贺臣安拿走果盘上的叉子,出声道:“我爸不让我跟我男朋友在一起,我也得跟你一样,装作无所谓,玩儿玩儿而已,不然我就是在害他。”
“我比你更惨,你最起码不用出去抛投露面儿,我最近相亲对象都见了五六个,都是女的!”
贺臣安说‘女的’二字时,咬牙切齿,像受了天大的委屈。
看着隋也,贺臣安:“我抱怨什么了?我只能找你吐槽几句,因为咱俩不光是一类人,现在还同是天涯沦落人。”
第435章 恋爱脑才是顶级大脑
饶是贺臣安口吐莲花,隋也表情依旧刀枪不入,并且第三次问:“你到底要什么?”
贺臣安气得想翻白眼,事实上他翻了,深吸一口气,几秒后回:“是不是我从你要点儿什么你才能安心?”
隋也盯着他,像蛇一样,眼都不眨。
贺臣安怕了他,“行,我看不上阳阳,我怕你斗输了,他下一个要除的肯定就是我,现在碍着我爸在他不敢对我怎么样,但我爸今年多大,我才多大,他能保我一辈子吗?”

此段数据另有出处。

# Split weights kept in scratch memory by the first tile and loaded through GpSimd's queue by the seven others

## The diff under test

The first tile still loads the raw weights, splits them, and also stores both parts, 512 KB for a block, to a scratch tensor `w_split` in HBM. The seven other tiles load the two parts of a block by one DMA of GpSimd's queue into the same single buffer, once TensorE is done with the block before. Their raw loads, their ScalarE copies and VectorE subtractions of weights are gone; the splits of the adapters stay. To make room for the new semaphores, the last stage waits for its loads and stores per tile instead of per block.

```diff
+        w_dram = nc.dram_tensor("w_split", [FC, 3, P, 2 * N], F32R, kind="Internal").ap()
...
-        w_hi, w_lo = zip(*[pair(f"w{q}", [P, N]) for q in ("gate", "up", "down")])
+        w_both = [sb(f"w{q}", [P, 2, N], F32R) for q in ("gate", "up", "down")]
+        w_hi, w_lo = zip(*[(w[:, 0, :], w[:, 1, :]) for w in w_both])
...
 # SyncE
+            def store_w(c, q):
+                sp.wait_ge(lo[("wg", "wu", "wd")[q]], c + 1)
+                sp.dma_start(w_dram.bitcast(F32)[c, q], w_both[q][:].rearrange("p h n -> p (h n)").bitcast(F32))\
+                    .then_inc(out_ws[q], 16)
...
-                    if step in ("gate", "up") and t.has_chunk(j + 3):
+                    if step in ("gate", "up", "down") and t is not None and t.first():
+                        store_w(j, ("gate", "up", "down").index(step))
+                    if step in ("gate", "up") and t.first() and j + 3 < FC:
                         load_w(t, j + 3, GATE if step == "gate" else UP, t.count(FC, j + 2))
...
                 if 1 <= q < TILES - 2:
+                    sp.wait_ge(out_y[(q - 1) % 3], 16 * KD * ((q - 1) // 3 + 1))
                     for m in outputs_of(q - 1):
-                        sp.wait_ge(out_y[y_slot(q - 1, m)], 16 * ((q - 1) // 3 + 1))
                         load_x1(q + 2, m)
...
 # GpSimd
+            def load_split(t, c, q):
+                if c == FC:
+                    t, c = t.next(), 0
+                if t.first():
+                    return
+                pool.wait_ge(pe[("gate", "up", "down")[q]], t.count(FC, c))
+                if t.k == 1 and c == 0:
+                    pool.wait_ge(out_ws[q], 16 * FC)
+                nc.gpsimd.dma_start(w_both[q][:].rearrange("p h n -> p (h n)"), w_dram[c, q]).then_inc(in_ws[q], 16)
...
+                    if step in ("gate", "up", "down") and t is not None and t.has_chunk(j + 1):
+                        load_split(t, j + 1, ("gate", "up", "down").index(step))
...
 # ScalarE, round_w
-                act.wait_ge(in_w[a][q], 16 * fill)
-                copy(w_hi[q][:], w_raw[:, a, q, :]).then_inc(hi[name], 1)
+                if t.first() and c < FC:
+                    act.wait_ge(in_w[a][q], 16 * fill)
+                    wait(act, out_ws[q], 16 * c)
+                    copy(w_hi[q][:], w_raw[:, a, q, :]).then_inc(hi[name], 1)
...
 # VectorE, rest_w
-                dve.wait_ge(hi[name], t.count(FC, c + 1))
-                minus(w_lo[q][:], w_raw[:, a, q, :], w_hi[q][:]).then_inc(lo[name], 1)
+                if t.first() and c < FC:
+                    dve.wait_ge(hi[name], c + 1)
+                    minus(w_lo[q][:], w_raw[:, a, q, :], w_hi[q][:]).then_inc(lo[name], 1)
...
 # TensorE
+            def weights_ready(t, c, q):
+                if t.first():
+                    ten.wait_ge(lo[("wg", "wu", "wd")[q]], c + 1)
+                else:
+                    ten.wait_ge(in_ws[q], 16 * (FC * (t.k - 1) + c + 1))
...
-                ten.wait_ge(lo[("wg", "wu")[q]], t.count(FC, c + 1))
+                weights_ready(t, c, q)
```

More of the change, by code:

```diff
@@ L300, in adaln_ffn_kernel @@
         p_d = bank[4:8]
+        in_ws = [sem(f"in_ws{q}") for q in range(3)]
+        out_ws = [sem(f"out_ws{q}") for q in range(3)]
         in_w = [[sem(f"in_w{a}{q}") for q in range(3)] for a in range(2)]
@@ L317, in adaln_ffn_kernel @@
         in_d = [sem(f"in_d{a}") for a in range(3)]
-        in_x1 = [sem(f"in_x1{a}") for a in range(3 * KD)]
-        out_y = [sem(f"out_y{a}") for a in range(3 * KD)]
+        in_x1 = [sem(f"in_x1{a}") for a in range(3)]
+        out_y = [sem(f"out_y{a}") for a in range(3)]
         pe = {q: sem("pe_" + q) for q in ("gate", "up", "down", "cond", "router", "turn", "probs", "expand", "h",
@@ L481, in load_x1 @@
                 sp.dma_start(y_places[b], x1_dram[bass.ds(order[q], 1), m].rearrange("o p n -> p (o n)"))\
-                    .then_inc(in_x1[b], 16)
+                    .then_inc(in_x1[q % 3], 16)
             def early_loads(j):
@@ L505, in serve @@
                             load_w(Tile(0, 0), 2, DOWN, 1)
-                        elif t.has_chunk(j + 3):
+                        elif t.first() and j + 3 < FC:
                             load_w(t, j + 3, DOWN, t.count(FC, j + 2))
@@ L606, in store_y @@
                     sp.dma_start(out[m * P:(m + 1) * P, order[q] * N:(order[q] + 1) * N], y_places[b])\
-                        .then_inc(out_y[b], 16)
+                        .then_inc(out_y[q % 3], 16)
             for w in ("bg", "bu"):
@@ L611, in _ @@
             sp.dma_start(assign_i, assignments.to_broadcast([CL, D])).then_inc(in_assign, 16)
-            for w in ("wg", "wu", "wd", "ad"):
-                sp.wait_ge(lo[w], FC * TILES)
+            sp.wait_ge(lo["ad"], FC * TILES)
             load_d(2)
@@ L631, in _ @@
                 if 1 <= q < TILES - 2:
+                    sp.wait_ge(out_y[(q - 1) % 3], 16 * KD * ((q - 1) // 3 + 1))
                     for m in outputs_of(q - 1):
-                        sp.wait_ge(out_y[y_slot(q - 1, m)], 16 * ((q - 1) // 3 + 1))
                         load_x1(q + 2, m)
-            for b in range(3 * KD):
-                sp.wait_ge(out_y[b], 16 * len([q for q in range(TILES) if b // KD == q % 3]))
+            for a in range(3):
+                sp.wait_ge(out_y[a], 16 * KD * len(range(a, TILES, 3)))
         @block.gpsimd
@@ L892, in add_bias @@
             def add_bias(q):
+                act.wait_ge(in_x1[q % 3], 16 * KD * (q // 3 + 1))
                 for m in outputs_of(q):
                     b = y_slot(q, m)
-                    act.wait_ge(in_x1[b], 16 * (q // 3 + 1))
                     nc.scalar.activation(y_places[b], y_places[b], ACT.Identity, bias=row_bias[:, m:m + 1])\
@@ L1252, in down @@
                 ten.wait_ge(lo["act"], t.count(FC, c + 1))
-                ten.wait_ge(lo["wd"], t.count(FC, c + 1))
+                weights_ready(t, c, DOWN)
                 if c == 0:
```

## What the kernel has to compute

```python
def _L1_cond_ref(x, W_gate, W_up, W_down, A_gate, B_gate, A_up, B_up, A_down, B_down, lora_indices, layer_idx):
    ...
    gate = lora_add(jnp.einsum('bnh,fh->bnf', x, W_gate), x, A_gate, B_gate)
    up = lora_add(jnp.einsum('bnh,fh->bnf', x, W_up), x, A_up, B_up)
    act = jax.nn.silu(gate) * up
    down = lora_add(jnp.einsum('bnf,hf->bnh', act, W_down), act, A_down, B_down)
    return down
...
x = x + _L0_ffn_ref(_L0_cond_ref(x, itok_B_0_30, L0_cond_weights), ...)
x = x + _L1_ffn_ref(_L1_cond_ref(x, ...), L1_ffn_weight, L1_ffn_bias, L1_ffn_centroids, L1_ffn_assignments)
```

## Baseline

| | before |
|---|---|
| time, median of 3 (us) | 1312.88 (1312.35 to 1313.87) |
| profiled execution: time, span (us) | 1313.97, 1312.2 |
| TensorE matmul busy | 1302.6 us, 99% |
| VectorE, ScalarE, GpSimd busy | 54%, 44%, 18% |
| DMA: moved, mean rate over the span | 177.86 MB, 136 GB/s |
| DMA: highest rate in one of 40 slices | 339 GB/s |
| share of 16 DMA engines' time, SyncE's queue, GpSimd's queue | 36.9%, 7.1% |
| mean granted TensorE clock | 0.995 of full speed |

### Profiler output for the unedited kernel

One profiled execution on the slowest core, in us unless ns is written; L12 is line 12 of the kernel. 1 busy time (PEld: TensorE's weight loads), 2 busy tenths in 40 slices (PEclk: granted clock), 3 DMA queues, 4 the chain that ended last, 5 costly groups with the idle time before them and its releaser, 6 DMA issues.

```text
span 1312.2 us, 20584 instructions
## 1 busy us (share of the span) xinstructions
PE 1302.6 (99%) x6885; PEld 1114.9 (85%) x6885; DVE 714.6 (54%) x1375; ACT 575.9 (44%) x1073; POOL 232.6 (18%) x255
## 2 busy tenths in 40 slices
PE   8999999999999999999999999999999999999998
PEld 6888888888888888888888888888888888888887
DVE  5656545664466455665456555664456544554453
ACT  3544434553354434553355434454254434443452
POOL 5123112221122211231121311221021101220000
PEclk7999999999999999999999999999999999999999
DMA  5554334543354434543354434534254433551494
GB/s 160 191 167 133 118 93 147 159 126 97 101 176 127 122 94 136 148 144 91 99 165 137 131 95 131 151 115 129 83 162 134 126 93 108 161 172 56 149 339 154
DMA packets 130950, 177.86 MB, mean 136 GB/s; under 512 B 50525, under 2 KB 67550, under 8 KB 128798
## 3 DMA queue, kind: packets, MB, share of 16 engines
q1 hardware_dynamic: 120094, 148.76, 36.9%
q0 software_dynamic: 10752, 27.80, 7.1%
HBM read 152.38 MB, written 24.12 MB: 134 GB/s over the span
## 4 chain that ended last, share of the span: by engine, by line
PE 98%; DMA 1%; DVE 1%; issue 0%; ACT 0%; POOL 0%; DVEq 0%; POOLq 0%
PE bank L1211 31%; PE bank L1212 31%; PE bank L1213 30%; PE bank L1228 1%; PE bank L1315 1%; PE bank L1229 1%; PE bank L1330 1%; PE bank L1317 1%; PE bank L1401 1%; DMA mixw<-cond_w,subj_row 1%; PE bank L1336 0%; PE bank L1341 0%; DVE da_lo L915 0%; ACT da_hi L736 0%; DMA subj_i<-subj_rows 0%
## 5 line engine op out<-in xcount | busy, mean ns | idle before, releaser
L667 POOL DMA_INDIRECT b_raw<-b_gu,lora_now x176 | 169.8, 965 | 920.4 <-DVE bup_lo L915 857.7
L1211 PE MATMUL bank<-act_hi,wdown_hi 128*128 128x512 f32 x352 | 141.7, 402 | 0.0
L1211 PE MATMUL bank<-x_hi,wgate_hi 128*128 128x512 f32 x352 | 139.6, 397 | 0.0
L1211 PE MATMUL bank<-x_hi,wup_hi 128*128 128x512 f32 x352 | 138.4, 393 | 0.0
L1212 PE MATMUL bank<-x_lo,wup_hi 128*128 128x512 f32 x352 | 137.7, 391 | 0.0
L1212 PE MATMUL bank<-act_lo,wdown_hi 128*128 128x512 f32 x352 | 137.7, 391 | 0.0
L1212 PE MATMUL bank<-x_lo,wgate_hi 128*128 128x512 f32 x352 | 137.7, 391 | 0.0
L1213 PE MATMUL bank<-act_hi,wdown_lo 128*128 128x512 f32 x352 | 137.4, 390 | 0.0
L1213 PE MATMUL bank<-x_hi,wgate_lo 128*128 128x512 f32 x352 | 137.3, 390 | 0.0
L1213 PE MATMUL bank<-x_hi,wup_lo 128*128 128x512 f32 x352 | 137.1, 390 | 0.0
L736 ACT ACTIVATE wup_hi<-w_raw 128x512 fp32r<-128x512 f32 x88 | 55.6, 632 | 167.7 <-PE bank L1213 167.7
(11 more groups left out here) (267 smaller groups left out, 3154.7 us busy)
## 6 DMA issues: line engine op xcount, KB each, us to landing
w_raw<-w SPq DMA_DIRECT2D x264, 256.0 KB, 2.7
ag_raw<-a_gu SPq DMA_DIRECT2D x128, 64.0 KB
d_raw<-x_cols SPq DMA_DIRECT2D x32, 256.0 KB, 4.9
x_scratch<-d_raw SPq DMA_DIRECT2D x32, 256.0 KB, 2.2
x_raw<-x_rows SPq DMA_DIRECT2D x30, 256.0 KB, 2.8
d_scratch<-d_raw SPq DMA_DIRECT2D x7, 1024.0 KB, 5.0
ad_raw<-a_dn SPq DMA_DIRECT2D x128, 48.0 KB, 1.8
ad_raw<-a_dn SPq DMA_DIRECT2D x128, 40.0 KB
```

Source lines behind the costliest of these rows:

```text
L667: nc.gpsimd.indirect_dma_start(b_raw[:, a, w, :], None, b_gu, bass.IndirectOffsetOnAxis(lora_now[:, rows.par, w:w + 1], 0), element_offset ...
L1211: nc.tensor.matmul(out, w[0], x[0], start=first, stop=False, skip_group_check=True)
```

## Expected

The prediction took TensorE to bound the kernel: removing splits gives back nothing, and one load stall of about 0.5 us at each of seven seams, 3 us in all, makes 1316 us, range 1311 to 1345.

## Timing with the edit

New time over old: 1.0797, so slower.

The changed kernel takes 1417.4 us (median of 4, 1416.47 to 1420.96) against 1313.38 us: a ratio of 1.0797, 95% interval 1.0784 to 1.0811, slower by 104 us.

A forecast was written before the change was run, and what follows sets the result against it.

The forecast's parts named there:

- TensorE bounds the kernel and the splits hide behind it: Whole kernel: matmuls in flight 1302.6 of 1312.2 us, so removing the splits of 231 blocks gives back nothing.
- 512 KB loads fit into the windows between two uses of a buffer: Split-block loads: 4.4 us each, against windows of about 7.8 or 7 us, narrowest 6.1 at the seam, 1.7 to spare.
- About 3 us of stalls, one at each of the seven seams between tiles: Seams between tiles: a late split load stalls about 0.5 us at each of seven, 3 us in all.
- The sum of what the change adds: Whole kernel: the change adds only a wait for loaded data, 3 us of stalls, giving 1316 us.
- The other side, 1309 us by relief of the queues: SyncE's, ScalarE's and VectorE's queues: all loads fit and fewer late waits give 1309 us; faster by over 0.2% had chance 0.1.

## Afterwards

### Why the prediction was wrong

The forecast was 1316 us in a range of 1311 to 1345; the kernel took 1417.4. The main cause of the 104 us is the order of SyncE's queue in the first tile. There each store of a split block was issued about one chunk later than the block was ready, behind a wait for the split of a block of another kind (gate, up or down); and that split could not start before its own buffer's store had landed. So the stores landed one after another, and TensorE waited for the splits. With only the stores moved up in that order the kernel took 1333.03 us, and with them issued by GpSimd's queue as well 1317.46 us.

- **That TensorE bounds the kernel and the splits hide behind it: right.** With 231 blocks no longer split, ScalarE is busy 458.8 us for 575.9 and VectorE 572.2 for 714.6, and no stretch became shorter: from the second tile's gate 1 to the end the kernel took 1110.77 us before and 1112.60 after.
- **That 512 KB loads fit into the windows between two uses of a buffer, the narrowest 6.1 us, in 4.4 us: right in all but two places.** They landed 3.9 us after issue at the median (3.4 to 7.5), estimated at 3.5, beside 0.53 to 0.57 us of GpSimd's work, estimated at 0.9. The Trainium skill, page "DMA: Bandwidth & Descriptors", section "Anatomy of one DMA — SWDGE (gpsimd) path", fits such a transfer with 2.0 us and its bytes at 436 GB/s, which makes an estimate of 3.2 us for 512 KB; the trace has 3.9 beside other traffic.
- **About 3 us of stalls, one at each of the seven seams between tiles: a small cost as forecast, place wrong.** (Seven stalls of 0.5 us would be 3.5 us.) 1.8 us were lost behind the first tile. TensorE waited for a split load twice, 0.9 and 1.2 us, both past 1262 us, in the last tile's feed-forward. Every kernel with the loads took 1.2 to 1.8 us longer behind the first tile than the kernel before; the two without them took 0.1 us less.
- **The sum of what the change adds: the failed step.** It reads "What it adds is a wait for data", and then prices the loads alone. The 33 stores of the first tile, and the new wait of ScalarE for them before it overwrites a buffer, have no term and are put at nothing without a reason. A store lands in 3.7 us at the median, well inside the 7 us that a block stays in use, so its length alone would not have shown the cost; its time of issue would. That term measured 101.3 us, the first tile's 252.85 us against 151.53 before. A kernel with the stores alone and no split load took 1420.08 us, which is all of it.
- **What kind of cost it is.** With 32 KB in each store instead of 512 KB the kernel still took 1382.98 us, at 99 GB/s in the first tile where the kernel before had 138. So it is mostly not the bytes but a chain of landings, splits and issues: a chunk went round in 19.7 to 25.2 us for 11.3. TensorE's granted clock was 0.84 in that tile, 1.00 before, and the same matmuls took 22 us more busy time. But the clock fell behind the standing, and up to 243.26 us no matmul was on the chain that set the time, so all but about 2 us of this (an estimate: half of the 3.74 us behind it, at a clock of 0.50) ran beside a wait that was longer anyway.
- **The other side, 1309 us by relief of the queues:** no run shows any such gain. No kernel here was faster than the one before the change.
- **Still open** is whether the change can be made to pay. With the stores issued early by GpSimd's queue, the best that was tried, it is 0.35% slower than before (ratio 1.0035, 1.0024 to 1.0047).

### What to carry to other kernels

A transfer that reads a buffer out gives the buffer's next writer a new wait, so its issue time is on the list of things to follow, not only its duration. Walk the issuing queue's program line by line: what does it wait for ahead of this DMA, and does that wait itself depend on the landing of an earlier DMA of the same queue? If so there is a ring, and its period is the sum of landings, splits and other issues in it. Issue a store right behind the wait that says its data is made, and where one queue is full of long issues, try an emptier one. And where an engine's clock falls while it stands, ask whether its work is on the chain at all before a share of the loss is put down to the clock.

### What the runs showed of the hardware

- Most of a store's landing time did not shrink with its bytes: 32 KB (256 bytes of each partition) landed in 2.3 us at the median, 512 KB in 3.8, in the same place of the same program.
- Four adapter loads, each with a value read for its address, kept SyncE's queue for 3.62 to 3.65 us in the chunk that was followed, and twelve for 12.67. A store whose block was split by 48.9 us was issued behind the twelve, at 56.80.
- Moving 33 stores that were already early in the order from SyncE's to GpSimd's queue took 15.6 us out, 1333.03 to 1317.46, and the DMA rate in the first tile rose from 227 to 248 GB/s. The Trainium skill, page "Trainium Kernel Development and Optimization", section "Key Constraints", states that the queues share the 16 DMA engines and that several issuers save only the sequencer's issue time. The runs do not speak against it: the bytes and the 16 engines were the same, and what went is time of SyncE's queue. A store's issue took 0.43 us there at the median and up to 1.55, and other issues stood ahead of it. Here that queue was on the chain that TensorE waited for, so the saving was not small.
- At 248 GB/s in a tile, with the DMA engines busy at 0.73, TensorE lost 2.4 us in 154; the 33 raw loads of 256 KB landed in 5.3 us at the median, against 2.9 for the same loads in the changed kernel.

“我想跟你交个朋友,你不是阳阳,我跟你往日无怨近日无仇,你笑到最后也不会动我。”
隋也目光略缓,可算说了句人话。
“交朋友可以,你能为我做什么?”隋也问。
贺臣安身体前压,低声道:“我去替你告诉赵允,你是有苦衷的,让她别一气之下移情别恋。”
听过坟头蹦迪,没见过棺材里放鞭,隋也刹那目光一沉。
贺臣安恍惚听见磨牙声,不等隋也翻脸,他紧忙道:“我跟你说过,如果我想拿这事儿要挟你,或者我跟贺峥是一伙儿的,那我直接去告诉他就完了,我用得着上这儿来试探你?”
隋也:“你想知道林方博在哪?”
贺臣安眉心轻蹙:“林方博…听着有点儿耳熟,谁啊?”
隋也:“你再装傻试试。”
贺臣安不爽:“欸,你不信就不信,少拐弯抹角的骂人。”
隋也真是被贺隋这两家变态给搞麻了,隋家那边变态变得还有迹可循,包括贺峥也只是善于伪装加卧薪尝胆。
贺臣安是让隋也坐都坐不住,想现在,立刻,亲手弄死他。
贺臣安突然说:“啊,我想起来了,跟贺峥,韩朔一起潜水的那个的吧?”
隋也不说话,不是城府深,是怕一张嘴去咬贺臣安。
贺臣安十分洒脱:“我不知道你跟贺峥具体在搞什么,我也不想掺和这些费脑子的事儿,我只跟你聊感情,你到底懂不懂对象不能晾?”
隋也:“……”
贺臣安:“啧,我就说你们这些心思重的人,让你们信个人跟要你们命一样,你不信别人都算了,赵允是你兜这么大的圈子也想保护的人,你肯定很信任她,为什么不跟她说你的难处?”
隋也:“……”
贺臣安:“你怕跟她实话实说,她不走是吗?”
隋也劝自己别把情绪表现在脸上。
贺臣安:“你担心她可以让她走,但你不能什么都不跟她说,男人之间都会有误会,更何况你们之间还隔着性别,你就不怕她一气之下跟别人好了?到时候你怎么办?人家结婚你去随礼啊?”
隋也:“闭嘴。”
贺臣安:“我看你也不像个能真心祝福别人的性格,与其等到后面又是埋怨又是撕破脸,你就不能提前让她有个心理准备,让她等你不就完了?”
隋也眼周泛红,咬着牙:“我让你闭嘴!”
贺臣安:“你不怕她跟周镇在一起?”
隋也抄起桌上的烟灰缸,用力砸向对面人的脸,贺臣安咻得一闪,水晶烟灰缸擦着他头发丝飞过去,掉在地上碎成无数块。